Il sindaco Piccitto, e i componenti della sua Giunta, hanno anche risposto a domande sulla stagione estiva (“Non potendo per quest’anno fare assunzioni, la vigilanza delle spiagge sarà assicurata dalla polizia municipale con l’ausilio di volontari. […] Ogni chalet avrà una stazione radio collegata con la capitaneria di porto. In questo modo avremo tempi stimati di intervento nell’ordine dei 20 minuti. […] Vogliamo anche rendere accessibili le spiagge ai disabili, e per questo, oltre che per rendere in generale la nostra città a “misura di carrozzella”, vogliamo confrontarci con le associazioni dei disabili, formando con loro un comitato che ci permetta di approcciarci a questo tema con una visione diversa”), ha rassicurato le società sportive dicendo che sarà rivista la delibera che imponeva un ticket per l’uso degli impianti (“Non so se riusciremo ad azzerarli del tutto, ma cercheremo di ridurre al minimo i costi per le società”), ha posto l’accento sulla mancanza di autobotti per il trasporto di acqua potabile (“Al momento ne abbiamo una sola, tutte le altre sono ferme per manutenzione. Stiamo valutando la situazione. Certamente occorrerà rivedere il contratto di manutenzione con la ditta cui è affidato questo servizio”) e sullo spreco di acqua ed energia elettrica (“Il Comune di Ragusa ogni mese spende circa 800.000 euro per l’energia elettrica. Di questi soldi, circa il 60% è da addebitare al sollevamento dell’acqua, acqua che poi si spreca per le perdite della nostra rete idrica. Ogni anno in questo modo si buttano dai 5 ai 6 milioni di euro. Bisogna correre ai ripari rifacendo l’intera rete e, tra le altre cose, abituando i ragusani ad approvvigionarsi di acqua piovana, visto che la maggior parte dei consumi in casa è per uso non potabile”).
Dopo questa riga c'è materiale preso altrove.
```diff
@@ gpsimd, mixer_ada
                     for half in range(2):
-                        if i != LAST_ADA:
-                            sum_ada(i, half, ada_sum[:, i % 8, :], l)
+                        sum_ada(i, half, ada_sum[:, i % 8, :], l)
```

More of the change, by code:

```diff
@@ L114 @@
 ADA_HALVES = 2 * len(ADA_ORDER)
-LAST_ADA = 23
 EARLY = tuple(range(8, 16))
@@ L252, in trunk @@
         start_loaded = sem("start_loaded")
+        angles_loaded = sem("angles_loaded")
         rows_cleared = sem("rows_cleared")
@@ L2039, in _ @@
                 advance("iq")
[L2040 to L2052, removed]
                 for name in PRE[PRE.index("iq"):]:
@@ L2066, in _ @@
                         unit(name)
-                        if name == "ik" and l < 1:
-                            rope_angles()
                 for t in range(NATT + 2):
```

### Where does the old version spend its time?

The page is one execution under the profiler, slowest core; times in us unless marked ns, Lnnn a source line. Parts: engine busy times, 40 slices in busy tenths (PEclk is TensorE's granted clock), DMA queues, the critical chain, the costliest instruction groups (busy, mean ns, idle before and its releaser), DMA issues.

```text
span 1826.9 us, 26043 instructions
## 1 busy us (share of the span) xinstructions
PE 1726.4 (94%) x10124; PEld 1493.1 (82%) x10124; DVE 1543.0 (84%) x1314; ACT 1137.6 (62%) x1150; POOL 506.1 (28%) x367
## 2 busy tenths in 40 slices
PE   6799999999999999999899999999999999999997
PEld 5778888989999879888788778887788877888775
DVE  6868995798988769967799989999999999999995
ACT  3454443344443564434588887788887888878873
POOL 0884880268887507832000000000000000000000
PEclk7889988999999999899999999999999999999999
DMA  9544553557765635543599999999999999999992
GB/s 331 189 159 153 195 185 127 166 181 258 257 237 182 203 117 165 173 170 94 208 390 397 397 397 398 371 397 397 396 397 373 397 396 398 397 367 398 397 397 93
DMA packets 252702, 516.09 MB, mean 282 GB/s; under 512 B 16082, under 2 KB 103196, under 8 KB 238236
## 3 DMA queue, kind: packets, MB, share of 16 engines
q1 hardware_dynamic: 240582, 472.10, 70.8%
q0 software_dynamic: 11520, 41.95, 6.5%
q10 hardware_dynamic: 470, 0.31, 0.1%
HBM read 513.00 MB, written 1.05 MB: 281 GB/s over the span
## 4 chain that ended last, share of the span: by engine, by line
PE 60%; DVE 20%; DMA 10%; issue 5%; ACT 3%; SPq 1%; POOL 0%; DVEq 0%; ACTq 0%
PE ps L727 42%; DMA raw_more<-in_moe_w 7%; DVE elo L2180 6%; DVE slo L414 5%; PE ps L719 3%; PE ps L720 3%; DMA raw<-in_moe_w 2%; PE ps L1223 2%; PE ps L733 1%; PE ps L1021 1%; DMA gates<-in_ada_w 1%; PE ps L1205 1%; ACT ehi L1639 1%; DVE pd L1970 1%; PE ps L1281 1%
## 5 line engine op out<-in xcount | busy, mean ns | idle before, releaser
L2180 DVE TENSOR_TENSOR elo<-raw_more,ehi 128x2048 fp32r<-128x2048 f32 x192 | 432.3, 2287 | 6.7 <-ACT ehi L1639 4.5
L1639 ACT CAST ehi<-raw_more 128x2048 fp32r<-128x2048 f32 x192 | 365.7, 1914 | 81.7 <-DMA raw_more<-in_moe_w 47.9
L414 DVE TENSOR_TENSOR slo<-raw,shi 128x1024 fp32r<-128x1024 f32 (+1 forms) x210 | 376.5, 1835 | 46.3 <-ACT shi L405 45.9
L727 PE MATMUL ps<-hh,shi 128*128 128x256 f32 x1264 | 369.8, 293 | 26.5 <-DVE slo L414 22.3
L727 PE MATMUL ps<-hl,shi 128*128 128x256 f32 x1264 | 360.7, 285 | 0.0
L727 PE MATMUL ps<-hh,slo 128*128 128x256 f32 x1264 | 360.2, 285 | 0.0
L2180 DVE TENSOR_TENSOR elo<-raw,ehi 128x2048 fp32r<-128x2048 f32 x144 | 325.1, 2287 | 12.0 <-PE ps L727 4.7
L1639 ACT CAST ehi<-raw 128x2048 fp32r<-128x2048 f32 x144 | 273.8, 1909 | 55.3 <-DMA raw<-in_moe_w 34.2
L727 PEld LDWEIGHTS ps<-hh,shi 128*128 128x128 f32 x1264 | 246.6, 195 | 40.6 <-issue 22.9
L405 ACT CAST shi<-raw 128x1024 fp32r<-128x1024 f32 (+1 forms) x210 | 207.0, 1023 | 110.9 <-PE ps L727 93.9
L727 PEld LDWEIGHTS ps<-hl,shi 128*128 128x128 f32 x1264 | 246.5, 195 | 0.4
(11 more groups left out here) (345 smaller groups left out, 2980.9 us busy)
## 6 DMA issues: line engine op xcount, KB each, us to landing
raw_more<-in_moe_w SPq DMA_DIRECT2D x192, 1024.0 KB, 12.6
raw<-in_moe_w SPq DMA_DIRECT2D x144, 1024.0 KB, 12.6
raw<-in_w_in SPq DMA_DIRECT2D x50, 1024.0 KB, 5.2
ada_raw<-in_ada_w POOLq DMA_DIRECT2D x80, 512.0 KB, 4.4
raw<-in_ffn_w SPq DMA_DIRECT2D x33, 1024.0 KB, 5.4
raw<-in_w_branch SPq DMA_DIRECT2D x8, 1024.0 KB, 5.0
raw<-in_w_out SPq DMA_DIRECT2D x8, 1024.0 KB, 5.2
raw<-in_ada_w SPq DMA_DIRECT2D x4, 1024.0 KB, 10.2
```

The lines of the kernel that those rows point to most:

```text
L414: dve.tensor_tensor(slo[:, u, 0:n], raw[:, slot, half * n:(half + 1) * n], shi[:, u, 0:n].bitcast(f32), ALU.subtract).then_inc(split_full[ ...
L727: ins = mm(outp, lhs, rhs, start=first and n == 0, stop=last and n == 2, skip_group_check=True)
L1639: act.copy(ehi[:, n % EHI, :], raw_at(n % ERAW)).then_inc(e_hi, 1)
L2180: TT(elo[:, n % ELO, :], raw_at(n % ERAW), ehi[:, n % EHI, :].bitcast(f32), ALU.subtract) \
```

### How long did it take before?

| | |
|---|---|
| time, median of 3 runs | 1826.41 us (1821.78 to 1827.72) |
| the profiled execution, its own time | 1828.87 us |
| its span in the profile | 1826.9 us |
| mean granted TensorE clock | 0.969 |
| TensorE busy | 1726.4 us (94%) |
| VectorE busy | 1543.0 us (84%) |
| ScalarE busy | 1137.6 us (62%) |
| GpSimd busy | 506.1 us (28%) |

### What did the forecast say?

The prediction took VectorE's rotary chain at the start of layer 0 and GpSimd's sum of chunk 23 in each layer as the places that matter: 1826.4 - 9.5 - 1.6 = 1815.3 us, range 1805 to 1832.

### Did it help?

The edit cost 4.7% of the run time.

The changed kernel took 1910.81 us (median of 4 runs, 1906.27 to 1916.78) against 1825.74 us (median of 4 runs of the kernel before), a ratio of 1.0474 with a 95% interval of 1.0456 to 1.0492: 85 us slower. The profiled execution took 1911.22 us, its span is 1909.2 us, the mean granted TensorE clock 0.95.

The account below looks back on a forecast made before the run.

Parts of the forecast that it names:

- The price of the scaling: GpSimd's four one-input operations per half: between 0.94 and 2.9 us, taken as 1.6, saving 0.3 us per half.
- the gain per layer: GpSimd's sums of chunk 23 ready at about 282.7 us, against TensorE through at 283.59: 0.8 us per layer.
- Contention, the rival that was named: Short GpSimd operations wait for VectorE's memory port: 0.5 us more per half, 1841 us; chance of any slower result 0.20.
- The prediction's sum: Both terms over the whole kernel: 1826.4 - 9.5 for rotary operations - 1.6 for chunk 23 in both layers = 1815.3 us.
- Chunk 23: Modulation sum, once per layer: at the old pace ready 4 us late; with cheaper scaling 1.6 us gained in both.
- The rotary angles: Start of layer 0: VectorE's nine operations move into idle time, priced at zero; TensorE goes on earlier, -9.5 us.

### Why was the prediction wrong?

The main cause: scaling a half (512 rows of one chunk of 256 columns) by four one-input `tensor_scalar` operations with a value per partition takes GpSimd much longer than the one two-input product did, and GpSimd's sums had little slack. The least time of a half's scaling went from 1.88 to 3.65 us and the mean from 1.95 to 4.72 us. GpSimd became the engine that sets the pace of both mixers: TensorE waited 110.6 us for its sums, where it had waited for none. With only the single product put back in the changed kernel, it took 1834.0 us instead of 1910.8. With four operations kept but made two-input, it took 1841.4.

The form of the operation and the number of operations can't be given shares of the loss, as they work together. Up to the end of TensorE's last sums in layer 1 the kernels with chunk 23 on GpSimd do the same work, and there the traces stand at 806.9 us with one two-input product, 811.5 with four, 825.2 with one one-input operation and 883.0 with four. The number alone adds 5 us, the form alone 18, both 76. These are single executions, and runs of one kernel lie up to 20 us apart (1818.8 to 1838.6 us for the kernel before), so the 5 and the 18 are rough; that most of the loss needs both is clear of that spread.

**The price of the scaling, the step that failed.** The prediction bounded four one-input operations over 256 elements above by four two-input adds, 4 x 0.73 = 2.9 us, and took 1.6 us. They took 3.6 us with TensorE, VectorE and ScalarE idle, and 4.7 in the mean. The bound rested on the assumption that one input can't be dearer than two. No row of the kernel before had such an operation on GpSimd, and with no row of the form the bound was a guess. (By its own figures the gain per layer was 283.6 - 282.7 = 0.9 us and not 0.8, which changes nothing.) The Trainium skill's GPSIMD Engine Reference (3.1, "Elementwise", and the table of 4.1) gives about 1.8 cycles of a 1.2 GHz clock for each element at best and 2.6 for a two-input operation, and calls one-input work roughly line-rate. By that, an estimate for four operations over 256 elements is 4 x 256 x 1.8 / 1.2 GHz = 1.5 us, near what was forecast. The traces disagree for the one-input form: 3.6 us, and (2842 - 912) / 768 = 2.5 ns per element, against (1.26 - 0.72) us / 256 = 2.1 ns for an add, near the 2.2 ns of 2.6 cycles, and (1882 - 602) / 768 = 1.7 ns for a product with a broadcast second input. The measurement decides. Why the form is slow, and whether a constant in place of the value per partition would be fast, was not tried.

Nel corso della conferenza stampa, il professor Claudio Conti ha anche spiegato il perché 10 tonnellate di umido sono state conferite in discarica non differenziata: “Un decreto ministeriale stabilisce che l’umido non può stare in deposito per più di 72 ore. Entro quel lasso di tempo dev’essere avviato al compostaggio o in discarica. Visto che l’impianto di Kalat Ambiente riapre solo l’otto luglio e considerando il fatto che le uniche strutture disponibili ad accogliere il nostro umido ci chiedevano però il pagamento anticipato, cosa che a un Ente pubblico non è consentito, e il certificato di “caratterizzazione” dell’umido, mentre le ultime analisi sono state effettuate quasi un anno fa, siamo stati costretti a conferire tutto in discarica”.
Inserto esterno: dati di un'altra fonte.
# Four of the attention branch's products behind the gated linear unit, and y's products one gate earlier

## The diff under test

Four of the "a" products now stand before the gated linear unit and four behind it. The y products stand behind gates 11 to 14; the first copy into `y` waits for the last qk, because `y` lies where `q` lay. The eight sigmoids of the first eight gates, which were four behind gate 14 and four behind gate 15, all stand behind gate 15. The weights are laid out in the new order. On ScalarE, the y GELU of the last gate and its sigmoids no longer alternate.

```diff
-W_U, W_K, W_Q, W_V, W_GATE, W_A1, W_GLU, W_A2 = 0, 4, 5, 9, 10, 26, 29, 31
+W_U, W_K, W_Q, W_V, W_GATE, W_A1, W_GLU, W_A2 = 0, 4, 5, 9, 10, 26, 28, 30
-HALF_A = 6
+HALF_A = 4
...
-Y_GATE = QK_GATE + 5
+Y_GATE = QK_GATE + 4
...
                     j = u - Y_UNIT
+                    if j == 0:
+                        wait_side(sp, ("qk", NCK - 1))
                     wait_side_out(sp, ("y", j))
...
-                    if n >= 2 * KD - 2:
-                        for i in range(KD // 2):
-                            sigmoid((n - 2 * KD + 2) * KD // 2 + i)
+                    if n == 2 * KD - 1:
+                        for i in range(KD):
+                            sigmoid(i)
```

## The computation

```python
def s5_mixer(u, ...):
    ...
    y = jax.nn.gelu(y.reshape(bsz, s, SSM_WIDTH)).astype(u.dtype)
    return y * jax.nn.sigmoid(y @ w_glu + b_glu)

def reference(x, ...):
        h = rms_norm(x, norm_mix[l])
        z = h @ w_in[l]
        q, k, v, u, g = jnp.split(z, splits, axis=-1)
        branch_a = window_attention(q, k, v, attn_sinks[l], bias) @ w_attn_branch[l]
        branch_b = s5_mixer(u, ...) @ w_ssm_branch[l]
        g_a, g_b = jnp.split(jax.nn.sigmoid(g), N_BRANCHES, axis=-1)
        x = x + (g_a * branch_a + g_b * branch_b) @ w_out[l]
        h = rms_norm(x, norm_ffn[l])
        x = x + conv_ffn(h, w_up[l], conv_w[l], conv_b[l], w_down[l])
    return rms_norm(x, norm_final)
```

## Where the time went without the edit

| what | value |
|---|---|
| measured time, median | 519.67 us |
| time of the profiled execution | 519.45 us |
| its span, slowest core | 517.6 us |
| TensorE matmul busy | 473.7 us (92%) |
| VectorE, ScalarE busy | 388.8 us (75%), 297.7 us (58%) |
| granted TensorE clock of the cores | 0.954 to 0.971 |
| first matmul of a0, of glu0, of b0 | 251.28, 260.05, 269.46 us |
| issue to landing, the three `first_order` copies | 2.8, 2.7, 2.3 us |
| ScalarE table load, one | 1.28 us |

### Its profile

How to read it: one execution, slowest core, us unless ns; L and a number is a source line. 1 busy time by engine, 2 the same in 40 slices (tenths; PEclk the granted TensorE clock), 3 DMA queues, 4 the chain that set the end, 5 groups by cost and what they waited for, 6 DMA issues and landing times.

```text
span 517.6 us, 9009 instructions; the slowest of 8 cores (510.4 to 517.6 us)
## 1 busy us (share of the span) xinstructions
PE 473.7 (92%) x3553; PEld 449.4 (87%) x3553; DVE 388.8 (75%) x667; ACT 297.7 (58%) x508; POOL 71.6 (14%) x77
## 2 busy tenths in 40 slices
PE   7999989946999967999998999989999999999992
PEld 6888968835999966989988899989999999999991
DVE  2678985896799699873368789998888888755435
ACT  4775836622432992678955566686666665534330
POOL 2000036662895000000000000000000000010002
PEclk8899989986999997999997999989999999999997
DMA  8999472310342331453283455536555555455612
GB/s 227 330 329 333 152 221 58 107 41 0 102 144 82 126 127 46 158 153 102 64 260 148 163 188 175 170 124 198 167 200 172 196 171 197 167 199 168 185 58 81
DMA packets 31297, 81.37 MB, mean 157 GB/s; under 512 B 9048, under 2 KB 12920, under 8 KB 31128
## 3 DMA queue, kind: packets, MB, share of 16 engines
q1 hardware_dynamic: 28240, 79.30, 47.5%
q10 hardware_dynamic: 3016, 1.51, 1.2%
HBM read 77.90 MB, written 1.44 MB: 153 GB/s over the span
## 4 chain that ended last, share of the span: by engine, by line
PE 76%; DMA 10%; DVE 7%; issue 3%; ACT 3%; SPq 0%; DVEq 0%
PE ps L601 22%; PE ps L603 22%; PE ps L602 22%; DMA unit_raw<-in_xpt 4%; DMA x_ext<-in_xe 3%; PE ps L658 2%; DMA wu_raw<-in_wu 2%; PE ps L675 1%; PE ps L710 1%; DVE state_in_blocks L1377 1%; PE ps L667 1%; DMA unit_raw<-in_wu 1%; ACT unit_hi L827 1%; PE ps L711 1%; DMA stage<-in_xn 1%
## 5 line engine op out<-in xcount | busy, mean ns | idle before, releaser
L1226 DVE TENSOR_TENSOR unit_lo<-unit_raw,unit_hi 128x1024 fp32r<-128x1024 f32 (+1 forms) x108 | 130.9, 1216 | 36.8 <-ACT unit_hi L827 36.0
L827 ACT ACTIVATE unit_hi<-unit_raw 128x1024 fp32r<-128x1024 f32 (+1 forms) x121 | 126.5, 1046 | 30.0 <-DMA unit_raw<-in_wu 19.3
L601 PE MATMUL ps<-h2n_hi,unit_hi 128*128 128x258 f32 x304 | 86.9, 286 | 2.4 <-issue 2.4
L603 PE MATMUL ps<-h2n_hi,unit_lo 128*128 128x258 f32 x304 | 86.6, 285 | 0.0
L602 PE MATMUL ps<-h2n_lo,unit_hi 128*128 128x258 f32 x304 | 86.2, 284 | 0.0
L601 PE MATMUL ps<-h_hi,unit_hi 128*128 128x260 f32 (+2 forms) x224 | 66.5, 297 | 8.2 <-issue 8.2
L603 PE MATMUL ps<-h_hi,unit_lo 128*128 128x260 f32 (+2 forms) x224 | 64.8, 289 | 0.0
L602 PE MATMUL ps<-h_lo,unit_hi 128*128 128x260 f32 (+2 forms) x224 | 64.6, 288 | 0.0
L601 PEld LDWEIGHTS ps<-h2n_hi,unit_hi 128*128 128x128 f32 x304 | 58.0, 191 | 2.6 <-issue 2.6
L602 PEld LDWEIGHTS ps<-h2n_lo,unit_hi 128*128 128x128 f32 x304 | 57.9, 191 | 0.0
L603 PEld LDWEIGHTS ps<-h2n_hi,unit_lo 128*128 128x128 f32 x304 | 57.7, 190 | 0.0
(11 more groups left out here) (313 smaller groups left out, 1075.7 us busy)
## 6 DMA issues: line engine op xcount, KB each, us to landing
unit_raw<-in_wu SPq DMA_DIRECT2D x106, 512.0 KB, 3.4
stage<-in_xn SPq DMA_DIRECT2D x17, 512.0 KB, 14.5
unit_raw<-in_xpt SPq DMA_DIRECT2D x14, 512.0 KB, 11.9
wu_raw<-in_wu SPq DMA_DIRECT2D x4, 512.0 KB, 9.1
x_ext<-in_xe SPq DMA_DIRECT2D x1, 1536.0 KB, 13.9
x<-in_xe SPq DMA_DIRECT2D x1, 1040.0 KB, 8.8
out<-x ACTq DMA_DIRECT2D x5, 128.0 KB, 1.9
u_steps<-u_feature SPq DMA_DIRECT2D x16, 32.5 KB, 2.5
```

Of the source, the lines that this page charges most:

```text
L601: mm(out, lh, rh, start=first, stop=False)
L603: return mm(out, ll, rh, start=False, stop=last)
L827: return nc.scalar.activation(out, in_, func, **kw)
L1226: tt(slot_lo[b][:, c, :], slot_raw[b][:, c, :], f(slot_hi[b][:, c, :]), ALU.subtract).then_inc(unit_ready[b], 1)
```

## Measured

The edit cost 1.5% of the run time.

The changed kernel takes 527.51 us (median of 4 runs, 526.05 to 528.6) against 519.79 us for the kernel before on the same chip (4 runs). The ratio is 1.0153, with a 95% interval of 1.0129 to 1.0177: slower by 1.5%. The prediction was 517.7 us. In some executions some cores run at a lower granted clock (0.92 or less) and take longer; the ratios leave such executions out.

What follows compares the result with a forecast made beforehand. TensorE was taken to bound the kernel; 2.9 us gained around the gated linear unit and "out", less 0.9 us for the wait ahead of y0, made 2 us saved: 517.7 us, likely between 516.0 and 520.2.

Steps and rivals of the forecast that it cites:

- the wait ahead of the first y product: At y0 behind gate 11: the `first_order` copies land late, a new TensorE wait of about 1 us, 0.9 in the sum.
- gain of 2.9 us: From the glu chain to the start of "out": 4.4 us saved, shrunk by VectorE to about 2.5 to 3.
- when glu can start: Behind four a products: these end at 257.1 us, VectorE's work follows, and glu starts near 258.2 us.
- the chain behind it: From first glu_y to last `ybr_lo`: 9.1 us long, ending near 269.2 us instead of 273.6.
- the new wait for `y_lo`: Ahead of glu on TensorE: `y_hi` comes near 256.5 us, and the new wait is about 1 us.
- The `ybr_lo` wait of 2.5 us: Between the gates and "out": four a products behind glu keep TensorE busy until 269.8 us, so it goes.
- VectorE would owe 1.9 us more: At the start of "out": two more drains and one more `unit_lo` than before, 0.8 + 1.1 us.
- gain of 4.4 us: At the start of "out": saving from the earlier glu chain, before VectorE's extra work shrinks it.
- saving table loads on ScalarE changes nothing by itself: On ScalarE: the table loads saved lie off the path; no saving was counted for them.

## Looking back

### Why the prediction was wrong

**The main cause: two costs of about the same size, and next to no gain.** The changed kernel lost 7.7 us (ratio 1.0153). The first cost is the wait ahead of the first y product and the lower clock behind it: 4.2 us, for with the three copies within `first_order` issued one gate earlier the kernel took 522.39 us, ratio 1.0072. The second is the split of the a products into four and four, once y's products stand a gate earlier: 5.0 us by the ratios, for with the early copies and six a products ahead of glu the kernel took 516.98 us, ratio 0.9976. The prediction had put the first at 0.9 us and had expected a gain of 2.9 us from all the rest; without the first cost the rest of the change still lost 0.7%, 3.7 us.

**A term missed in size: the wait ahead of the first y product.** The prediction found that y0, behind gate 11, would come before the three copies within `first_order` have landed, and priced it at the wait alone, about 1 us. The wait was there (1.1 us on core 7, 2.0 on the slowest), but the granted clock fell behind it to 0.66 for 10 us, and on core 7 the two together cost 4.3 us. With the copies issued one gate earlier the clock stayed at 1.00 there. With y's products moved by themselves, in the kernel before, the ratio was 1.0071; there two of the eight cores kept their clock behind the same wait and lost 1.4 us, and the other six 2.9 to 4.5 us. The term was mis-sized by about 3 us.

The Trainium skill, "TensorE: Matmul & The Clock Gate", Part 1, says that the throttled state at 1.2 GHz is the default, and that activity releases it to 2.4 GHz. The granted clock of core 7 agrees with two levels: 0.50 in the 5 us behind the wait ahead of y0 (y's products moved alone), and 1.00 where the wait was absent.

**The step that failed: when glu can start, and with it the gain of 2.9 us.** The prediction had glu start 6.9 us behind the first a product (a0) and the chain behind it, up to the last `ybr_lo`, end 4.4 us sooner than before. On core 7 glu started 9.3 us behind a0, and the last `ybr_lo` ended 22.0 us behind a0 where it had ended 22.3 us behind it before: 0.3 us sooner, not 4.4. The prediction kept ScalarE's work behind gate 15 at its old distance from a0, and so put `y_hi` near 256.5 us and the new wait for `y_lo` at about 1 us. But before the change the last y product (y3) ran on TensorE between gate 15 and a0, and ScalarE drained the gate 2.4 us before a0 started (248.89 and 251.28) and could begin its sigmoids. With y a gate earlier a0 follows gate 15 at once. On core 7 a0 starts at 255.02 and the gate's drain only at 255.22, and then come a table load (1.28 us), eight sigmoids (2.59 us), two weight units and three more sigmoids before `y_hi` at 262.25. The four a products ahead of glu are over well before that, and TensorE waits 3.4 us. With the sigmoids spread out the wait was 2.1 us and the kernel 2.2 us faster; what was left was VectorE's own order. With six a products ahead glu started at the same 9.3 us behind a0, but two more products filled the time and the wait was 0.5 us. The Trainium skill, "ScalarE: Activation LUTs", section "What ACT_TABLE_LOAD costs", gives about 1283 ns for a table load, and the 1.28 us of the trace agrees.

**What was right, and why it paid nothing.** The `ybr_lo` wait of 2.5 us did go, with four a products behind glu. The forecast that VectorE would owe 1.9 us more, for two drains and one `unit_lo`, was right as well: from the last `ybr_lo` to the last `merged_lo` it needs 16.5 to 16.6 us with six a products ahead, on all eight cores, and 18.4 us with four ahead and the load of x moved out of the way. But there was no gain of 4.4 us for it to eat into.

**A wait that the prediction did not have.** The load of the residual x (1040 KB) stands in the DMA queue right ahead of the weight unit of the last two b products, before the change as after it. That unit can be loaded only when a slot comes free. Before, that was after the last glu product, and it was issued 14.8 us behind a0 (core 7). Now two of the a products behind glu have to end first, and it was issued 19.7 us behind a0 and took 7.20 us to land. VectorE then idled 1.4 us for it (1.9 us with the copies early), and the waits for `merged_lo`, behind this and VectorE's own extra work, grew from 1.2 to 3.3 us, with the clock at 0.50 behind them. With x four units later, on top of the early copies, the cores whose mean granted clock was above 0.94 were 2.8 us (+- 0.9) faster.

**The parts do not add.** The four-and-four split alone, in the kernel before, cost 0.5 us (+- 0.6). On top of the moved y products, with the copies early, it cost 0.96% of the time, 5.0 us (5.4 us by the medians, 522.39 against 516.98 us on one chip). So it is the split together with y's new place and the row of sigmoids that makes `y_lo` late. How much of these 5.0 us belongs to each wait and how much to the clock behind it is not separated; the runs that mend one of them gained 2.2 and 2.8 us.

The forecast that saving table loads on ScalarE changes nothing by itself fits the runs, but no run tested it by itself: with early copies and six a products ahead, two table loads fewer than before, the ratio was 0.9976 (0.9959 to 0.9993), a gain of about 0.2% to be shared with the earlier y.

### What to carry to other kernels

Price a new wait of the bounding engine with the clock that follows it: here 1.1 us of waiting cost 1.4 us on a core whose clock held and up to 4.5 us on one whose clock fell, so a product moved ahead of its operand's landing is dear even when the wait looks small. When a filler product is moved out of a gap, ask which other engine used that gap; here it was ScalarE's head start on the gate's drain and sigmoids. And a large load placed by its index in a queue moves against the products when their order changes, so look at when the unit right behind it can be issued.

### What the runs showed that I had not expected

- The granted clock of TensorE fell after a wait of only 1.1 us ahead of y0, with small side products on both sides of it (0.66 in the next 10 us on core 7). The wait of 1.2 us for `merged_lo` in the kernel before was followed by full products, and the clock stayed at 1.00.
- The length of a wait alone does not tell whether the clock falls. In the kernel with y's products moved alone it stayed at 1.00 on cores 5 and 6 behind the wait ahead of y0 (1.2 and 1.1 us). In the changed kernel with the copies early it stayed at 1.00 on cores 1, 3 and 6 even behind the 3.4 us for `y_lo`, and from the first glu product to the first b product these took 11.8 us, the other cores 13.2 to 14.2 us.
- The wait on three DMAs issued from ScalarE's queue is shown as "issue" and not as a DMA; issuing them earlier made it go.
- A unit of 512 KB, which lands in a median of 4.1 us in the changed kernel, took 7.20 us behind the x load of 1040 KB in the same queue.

Alla fine, quello di oggi, è un buon debutto per la nuova Amministrazione. Adesso aspettiamo che le belle parole si trasformino in fatti. Sappiamo che non sarà facile ma vogliamo fidarci di queste persone che ci hanno mostrato le loro facce sorridenti e pulite, il loro abbigliamento non molto formale e che hanno risposto alle nostre domande in modo conciso e preciso. Tutto estremamente lontano dai politicanti cui eravamo abituati. Speriamo che lo siano anche per quello che faranno.